Despite not having a formal education in design, Mischa launched Hollis + Morris and looked to local brands for guidance. While learning how to operate the business, Mischa realized the importance of marketing, product photography, and cataloging.
"Photographing and cataloging the pieces I was making was almost as important as making the piece itself," he shares. Given most customers don't interact with the pieces in person before making a purchase, high-quality photos are essential. Since furniture is a durable good, customers may need that extra push before they commit to buying.
3. Camillette
Jewelry brand Camillette began as a side hustle and soon flourished into a full-fledged business, allowing founder Camille Ouellette to leave behind a career in sustainability consulting. The company's growth is in part due to the talent Camille hired and the partnerships she established along the way.

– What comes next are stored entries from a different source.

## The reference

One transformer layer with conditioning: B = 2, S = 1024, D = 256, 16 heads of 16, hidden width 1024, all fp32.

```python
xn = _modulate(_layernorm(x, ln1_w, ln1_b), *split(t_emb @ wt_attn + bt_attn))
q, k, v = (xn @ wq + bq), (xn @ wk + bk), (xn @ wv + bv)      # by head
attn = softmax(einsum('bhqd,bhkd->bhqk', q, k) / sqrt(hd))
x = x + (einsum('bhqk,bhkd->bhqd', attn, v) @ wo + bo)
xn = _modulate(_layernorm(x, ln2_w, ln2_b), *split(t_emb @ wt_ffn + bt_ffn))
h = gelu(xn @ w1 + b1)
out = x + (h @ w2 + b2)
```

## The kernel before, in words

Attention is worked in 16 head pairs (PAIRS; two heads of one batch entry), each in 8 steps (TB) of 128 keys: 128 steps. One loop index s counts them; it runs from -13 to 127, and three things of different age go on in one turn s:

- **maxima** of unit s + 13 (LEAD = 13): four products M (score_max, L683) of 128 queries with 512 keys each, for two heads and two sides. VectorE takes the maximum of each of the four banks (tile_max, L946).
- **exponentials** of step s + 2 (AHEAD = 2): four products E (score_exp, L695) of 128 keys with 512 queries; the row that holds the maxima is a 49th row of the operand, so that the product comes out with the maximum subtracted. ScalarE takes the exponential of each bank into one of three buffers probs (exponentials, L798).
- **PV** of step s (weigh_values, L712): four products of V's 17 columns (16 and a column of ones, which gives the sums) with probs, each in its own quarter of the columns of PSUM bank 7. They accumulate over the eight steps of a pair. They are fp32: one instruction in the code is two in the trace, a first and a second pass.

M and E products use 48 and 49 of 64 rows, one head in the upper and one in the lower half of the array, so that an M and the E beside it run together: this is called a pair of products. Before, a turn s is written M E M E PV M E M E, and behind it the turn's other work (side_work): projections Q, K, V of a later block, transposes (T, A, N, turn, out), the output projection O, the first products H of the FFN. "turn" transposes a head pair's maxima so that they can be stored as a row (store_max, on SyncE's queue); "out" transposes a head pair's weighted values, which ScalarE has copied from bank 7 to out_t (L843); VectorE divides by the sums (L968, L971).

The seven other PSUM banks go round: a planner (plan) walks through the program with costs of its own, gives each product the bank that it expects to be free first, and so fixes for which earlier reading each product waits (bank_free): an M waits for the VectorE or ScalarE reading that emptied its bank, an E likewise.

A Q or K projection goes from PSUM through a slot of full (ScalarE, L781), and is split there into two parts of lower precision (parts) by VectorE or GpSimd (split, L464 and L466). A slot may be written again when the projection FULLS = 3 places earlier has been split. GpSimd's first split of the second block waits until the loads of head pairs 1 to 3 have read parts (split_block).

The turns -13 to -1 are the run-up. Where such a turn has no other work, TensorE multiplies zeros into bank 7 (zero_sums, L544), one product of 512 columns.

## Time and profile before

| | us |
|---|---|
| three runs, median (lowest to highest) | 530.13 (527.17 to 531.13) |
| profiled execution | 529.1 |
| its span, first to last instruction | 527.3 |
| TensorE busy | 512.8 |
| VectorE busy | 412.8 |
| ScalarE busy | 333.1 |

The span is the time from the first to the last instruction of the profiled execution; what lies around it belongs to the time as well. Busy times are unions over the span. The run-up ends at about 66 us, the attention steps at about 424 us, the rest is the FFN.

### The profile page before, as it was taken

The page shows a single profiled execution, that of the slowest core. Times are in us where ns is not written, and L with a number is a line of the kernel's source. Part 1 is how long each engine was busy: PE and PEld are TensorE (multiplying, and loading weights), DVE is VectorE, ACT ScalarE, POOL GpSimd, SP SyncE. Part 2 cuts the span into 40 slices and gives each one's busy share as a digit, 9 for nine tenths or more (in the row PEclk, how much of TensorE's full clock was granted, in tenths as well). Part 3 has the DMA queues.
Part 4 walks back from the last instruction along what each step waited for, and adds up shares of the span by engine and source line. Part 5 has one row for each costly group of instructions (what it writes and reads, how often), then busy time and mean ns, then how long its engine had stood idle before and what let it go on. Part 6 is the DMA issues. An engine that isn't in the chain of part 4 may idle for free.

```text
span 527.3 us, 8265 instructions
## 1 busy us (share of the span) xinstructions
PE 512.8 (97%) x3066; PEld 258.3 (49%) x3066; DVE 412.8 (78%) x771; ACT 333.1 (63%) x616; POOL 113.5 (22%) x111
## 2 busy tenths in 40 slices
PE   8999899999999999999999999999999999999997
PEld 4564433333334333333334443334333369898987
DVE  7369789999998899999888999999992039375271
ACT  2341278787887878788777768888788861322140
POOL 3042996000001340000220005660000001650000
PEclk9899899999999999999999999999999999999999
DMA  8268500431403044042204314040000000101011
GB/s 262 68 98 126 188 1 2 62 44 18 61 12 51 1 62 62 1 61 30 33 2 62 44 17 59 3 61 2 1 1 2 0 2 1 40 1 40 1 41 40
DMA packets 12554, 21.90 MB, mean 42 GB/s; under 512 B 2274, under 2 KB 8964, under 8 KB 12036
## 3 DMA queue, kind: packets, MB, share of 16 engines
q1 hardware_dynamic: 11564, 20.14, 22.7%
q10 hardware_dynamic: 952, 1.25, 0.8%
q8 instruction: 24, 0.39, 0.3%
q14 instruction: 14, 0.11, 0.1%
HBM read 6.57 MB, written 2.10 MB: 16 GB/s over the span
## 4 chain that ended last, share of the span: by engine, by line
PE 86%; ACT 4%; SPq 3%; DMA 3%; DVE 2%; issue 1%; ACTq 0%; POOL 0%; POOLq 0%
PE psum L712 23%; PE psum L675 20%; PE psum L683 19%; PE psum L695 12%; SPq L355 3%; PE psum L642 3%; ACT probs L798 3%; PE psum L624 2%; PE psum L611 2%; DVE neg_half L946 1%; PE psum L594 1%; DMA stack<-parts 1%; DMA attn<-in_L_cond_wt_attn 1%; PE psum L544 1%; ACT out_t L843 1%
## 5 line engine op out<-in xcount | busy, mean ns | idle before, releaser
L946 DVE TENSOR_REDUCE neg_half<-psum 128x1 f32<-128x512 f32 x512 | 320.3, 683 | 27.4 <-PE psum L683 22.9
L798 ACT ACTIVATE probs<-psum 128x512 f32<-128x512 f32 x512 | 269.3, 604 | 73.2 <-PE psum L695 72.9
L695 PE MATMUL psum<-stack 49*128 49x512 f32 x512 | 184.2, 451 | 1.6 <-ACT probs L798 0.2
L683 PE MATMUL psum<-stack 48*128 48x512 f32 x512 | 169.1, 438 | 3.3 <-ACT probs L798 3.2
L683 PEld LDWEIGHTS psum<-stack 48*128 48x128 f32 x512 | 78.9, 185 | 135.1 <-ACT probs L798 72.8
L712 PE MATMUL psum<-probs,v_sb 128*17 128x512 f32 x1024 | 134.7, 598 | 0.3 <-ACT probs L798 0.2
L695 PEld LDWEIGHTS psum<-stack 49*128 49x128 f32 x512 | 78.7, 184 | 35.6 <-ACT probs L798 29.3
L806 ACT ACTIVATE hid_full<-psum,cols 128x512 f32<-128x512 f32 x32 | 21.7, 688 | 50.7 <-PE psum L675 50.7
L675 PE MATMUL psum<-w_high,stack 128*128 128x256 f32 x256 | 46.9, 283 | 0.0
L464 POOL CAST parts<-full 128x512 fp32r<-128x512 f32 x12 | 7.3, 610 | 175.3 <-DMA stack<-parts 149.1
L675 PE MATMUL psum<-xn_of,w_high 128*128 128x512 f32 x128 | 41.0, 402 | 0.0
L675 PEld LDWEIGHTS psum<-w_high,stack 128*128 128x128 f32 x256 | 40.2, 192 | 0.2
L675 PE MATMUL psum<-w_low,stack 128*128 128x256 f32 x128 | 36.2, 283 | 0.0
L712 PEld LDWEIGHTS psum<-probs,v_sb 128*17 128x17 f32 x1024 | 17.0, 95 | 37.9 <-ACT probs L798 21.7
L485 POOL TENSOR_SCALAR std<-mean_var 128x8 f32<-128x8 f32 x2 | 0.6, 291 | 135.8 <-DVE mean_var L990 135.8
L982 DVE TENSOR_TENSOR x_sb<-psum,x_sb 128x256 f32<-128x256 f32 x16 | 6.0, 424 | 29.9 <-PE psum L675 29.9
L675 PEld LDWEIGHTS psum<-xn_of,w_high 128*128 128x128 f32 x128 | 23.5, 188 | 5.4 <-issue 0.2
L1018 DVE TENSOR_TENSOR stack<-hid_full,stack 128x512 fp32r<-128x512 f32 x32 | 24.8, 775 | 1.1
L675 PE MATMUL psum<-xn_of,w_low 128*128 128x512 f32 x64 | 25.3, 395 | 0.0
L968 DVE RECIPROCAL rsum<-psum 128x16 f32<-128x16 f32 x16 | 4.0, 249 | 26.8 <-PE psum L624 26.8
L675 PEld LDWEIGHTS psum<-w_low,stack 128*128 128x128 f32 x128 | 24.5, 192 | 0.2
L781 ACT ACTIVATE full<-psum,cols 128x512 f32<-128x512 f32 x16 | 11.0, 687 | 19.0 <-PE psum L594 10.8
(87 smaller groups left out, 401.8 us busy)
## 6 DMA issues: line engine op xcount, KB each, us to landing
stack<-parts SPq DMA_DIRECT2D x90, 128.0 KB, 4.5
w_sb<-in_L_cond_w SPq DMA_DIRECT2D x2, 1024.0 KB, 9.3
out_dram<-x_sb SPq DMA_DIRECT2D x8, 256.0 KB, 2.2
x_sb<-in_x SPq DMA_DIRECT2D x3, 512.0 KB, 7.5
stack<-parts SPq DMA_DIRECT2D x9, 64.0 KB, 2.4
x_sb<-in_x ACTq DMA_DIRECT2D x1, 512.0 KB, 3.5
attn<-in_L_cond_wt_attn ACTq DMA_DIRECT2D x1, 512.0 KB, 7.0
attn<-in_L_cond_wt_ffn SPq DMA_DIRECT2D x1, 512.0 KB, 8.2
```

By enlisting external talent for photography and other skill sets, Camillette reached a new level of professionalism. "I got some help to make the website fit with all the design branding of Camillette," Camille explains in her interview on the Shopify Masters podcast. "Since my business is half online, I always need to improve the website." This ensures customers are captivated right off the bat—and it provides the reassurance they're buying long-lasting products from a reliable source.
4. Snug
Snug offers modular sofas with a one-week delivery guarantee. When the company was just starting out, founder Rob Bridgman understood the inconvenience of delayed shipping estimates that often accompany online furniture purchases, and sought to change it himself. Snug began delivering orders within days, improving the shopping experience and trust among customers.
After adopting Shopify, the company experienced 10 times the revenue growth and a 25% increase in the average order's value. Rob also attributes the company's significant growth to social media marketing and PR. The company deployed tactics such as offering one-on-one video chats and hosting a 40-minute live game show via Instagram during which viewers could win sofas and other prizes. Since nondurable goods, like furniture, often require additional research on the part of the customer, talking to prospects directly can help them decide to purchase.
5. Jono Pandolfi Designs
Jono Pandolfi Designs, founded by brothers Jono and Nick Pandolfi, produces handmade ceramic dishware for personal kitchens and restaurants. Since 2017, the company has grown from six employees to a team of 25 and become a seven-figure business.
Jono Pandolfi Designs operates as a B2B and B2C company, serving both the hospitality and dinnerware industries. The company's strategy involves a direct-to-consumer model for B2C, selling products at a higher price to consumers, which allows it to sell at a lower price to its hospitality clients. By serving two different channels, the company safeguards itself somewhat against economic impacts that might affect one target audience but not the other.
Consumer durables FAQ
What are the four main types of consumer products?
The four main types of consumer products are convenience products, shopping products, specialty products, and unsought products.
What are examples of durable goods?
Examples of durable goods include home appliances, consumer electronics, motor vehicles, furniture pieces, sports equipment, and textiles—all items that last multiple years.
Why are consumer durable goods important?
Durable goods retain their value longer than nondurable goods and their sales support the economy. Their consumption also serves as a reliable indicator of the country's economic state.